Items from a data source
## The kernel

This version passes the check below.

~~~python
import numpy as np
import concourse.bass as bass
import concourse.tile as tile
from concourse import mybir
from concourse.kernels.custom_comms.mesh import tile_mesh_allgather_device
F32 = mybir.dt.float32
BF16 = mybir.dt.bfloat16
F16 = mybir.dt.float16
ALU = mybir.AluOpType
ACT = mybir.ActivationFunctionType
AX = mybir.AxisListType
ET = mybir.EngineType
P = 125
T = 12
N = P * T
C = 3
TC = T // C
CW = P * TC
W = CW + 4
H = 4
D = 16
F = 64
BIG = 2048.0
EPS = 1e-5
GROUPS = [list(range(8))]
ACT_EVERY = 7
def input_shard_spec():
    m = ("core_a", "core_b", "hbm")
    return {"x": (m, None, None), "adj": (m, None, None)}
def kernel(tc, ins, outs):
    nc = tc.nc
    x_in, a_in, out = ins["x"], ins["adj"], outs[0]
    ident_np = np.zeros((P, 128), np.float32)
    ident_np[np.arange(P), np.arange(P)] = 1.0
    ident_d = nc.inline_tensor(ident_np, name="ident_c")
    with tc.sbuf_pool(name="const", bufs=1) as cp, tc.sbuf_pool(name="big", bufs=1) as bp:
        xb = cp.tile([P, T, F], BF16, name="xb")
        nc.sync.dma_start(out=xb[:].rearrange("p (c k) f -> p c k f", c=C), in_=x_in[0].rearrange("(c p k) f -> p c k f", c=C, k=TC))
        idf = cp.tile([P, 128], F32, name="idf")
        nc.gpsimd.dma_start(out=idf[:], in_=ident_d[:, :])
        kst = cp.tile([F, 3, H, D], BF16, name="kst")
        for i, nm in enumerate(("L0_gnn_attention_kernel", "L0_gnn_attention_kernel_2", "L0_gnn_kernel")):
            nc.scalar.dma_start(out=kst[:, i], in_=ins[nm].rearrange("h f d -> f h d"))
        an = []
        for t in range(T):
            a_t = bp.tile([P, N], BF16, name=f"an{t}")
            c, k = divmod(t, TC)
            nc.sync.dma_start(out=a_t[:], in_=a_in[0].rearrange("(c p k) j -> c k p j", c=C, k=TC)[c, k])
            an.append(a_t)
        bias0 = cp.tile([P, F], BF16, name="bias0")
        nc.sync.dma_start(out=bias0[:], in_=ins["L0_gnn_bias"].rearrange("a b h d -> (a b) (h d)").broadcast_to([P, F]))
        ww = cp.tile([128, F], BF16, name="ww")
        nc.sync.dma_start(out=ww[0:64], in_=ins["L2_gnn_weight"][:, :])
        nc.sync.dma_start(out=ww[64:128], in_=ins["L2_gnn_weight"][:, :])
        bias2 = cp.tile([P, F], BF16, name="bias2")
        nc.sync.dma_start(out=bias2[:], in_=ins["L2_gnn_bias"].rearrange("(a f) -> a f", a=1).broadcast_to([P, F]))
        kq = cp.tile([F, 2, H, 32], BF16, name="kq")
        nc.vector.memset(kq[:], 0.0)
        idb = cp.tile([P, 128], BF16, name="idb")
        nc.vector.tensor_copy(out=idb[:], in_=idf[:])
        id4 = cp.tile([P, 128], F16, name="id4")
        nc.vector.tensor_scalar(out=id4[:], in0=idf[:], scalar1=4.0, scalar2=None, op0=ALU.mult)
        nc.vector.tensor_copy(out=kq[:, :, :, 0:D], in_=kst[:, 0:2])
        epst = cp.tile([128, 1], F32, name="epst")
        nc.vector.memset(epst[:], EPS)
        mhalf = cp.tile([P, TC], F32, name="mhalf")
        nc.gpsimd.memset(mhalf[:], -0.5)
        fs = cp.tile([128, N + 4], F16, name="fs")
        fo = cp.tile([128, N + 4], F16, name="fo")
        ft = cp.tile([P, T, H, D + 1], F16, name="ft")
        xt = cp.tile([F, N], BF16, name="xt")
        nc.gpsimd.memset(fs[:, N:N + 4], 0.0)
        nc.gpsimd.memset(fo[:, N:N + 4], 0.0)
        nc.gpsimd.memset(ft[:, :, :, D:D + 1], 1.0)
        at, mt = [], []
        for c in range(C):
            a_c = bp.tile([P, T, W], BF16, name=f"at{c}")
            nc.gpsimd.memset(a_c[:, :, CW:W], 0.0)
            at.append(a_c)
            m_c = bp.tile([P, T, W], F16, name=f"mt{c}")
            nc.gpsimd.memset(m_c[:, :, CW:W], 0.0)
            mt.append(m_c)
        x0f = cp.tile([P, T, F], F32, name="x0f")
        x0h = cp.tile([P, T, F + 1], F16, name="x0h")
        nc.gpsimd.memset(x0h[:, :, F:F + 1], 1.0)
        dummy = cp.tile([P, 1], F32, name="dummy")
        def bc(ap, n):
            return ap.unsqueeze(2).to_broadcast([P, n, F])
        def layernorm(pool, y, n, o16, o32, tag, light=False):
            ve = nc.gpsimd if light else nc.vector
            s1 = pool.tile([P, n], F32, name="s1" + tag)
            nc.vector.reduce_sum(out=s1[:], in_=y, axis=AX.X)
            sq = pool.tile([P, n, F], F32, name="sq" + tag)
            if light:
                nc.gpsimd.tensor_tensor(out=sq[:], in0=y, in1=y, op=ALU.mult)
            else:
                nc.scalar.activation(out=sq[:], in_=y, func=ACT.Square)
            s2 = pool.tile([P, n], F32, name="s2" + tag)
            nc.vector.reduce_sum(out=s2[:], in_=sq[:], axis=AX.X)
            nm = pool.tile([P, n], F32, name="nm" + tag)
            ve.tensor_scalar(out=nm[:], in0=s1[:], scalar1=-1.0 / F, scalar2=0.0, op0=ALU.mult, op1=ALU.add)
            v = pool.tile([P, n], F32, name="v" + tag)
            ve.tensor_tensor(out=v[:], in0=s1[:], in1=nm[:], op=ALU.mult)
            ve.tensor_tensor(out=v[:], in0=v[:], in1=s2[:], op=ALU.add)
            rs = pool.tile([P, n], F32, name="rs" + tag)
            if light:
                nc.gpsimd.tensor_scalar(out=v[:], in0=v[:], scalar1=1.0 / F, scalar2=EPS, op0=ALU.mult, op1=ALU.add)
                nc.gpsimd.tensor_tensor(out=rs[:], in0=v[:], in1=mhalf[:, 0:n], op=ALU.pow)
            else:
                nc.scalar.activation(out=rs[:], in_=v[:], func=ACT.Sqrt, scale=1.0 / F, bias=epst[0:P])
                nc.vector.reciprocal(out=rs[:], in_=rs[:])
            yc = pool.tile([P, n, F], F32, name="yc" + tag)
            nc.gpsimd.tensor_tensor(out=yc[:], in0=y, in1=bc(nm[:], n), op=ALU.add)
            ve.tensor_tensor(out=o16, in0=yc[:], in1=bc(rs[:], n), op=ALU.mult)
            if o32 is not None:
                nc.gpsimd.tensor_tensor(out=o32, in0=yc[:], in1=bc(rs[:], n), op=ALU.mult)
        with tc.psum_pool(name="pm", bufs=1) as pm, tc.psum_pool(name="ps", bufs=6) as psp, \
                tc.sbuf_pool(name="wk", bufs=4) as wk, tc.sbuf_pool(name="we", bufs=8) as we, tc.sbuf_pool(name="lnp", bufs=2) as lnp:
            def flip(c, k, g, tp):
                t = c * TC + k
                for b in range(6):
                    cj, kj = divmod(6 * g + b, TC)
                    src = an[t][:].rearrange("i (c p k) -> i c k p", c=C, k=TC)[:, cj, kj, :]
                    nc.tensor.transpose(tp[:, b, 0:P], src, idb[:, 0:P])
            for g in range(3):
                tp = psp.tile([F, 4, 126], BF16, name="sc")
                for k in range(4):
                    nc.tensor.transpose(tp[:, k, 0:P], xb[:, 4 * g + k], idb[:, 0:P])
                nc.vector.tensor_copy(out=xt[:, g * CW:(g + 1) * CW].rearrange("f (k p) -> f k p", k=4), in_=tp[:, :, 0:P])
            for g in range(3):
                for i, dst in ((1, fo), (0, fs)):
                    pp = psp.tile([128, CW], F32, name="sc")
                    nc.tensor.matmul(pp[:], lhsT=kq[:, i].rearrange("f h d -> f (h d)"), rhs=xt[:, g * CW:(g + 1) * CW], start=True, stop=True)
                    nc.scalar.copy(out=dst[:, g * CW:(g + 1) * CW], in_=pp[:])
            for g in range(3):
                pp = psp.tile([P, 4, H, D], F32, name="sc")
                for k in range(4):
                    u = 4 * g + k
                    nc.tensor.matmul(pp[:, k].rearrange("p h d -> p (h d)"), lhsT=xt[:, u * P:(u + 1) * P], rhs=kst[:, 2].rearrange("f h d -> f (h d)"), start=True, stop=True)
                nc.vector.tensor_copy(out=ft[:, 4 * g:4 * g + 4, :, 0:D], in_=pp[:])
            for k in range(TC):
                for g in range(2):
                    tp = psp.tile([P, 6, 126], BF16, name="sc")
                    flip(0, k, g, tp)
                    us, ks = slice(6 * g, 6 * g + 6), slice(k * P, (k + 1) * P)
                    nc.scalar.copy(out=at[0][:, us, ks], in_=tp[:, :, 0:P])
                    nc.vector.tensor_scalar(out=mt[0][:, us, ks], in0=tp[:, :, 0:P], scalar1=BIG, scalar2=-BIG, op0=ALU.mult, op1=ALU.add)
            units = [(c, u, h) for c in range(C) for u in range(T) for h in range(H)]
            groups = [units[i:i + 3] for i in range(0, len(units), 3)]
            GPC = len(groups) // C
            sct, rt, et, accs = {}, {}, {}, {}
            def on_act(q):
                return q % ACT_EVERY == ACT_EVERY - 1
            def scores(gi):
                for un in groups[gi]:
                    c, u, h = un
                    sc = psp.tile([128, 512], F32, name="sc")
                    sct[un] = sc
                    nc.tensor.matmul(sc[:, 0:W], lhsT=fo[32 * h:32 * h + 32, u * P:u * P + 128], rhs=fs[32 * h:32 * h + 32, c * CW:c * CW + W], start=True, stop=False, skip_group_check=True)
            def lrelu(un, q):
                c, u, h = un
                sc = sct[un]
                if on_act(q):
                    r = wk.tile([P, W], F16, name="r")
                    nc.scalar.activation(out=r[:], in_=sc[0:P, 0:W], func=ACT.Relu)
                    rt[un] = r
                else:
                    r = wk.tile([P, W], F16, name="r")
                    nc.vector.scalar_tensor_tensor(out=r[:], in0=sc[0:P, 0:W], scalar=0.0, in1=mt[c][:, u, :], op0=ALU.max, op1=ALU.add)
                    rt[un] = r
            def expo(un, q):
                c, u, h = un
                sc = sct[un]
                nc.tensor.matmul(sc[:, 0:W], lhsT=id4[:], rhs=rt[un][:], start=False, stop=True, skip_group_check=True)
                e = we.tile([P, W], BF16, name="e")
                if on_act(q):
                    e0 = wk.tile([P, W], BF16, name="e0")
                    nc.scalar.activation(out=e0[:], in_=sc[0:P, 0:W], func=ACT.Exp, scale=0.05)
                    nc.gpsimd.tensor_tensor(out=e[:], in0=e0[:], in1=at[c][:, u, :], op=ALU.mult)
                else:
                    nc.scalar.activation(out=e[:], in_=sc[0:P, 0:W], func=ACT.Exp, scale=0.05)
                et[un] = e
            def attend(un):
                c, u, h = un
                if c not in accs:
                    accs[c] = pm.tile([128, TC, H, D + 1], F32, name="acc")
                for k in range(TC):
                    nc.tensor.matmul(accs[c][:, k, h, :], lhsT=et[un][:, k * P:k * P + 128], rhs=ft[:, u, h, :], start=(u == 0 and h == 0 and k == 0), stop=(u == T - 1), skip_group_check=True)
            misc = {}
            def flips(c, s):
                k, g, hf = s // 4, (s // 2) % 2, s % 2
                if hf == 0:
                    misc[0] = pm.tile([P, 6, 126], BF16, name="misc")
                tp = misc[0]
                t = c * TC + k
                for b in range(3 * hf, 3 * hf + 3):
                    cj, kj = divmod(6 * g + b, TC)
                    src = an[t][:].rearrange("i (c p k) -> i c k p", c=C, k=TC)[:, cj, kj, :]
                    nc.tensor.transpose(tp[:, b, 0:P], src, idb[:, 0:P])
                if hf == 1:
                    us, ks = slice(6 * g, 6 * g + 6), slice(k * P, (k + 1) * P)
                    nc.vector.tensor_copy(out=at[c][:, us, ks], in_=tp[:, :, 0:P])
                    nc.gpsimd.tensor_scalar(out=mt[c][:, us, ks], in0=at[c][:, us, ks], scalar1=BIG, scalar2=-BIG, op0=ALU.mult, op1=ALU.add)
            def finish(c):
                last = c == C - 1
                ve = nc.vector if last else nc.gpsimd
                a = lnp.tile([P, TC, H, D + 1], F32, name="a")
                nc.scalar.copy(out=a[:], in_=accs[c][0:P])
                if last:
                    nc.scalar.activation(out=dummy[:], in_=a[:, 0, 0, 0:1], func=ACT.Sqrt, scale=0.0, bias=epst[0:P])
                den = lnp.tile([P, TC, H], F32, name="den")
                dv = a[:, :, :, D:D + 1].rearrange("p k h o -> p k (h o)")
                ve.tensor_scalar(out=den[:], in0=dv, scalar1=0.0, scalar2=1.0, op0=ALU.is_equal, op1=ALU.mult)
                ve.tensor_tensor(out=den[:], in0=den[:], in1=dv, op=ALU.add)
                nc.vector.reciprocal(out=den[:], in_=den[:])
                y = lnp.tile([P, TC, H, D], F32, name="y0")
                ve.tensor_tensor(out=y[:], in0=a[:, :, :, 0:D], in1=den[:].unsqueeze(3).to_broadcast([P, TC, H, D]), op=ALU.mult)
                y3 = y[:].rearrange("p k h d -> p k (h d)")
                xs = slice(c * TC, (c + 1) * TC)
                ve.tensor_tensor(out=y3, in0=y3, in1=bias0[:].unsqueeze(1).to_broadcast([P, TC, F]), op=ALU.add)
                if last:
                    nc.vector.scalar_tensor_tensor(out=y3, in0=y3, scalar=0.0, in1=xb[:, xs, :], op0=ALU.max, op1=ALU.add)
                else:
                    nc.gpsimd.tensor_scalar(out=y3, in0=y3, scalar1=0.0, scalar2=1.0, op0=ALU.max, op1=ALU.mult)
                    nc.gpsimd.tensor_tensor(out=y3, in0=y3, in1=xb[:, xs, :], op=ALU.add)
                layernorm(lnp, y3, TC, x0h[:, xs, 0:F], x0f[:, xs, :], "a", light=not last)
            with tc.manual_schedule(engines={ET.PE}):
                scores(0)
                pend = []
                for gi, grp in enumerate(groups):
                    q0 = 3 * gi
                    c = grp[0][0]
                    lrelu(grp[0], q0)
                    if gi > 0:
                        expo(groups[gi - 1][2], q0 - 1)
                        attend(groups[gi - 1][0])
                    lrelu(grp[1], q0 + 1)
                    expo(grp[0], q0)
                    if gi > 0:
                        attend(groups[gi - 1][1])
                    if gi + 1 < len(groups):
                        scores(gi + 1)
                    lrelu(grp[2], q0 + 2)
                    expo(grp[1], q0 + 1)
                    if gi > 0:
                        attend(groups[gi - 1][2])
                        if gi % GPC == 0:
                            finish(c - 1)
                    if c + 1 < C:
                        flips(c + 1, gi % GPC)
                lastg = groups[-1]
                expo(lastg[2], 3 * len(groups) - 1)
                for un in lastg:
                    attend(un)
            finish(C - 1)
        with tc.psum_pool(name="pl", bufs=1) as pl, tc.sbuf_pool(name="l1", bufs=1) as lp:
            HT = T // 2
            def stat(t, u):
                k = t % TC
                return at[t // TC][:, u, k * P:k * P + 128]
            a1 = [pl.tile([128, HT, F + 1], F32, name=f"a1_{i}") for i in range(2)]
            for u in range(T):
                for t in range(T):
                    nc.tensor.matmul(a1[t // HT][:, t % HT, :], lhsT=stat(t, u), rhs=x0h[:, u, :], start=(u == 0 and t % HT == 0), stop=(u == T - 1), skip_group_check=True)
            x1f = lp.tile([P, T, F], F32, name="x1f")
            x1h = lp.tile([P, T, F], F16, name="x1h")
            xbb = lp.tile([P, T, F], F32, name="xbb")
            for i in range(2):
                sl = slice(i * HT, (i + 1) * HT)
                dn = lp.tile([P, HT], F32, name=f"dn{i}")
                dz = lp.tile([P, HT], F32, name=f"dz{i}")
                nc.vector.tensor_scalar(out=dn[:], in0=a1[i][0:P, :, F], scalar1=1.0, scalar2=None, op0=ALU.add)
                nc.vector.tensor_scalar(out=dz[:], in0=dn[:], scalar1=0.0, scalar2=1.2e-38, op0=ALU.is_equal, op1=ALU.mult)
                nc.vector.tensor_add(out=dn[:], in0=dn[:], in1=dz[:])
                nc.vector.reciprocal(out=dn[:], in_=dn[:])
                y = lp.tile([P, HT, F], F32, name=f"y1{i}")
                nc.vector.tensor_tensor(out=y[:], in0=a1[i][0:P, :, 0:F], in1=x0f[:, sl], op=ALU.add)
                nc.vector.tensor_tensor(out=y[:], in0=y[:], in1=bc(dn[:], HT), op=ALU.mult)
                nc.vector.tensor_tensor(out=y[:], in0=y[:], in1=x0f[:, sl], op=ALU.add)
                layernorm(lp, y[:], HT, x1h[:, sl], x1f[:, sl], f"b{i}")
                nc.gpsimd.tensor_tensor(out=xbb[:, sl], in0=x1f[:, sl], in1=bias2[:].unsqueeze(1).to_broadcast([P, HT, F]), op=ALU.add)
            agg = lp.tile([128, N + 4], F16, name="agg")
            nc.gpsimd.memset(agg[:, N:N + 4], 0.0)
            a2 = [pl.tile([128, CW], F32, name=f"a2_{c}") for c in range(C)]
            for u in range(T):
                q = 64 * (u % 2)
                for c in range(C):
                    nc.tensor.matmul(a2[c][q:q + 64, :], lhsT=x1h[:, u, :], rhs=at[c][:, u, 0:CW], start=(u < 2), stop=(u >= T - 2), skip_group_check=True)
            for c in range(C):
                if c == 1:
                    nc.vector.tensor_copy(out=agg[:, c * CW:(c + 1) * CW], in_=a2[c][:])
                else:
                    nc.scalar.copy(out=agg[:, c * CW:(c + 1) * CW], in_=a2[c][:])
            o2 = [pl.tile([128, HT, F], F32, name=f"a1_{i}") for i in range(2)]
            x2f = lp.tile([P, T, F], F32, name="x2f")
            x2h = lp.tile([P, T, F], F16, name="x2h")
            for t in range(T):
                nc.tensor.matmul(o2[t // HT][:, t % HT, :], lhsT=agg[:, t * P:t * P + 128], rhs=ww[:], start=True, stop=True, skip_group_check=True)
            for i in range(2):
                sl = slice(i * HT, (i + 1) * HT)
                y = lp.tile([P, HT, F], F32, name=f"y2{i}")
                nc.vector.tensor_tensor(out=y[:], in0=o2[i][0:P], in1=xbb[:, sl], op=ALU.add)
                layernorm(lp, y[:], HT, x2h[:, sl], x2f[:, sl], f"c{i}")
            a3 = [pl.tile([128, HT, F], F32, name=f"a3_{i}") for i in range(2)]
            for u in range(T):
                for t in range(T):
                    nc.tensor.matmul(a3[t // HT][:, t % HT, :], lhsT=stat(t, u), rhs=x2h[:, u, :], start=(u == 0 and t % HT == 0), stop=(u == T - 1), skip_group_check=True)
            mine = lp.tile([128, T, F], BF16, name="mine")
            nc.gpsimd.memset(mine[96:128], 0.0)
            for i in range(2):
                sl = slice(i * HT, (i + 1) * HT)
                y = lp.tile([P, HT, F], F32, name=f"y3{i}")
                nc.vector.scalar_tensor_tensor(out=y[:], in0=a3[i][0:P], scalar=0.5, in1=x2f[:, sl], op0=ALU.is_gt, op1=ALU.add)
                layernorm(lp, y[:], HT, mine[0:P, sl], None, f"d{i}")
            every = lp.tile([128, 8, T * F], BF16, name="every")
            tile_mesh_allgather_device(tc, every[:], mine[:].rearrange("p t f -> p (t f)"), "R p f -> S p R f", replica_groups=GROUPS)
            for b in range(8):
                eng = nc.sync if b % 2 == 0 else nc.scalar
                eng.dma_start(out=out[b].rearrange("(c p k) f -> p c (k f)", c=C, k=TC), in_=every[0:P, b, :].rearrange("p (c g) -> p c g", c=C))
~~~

_WHAT YOU SHOULD DO_:
Please give back only the lines between the first line of the entries and the line with "BF16 = mybir.dt.bfloat16", both ends included, word for word.

_ANSWER TO THIS PROBLEM_:
## The kernel

This version passes the check below.

~~~python
import numpy as np
import concourse.bass as bass
import concourse.tile as tile
from concourse import mybir
from concourse.kernels.custom_comms.mesh import tile_mesh_allgather_device
F32 = mybir.dt.float32
BF16 = mybir.dt.bfloat16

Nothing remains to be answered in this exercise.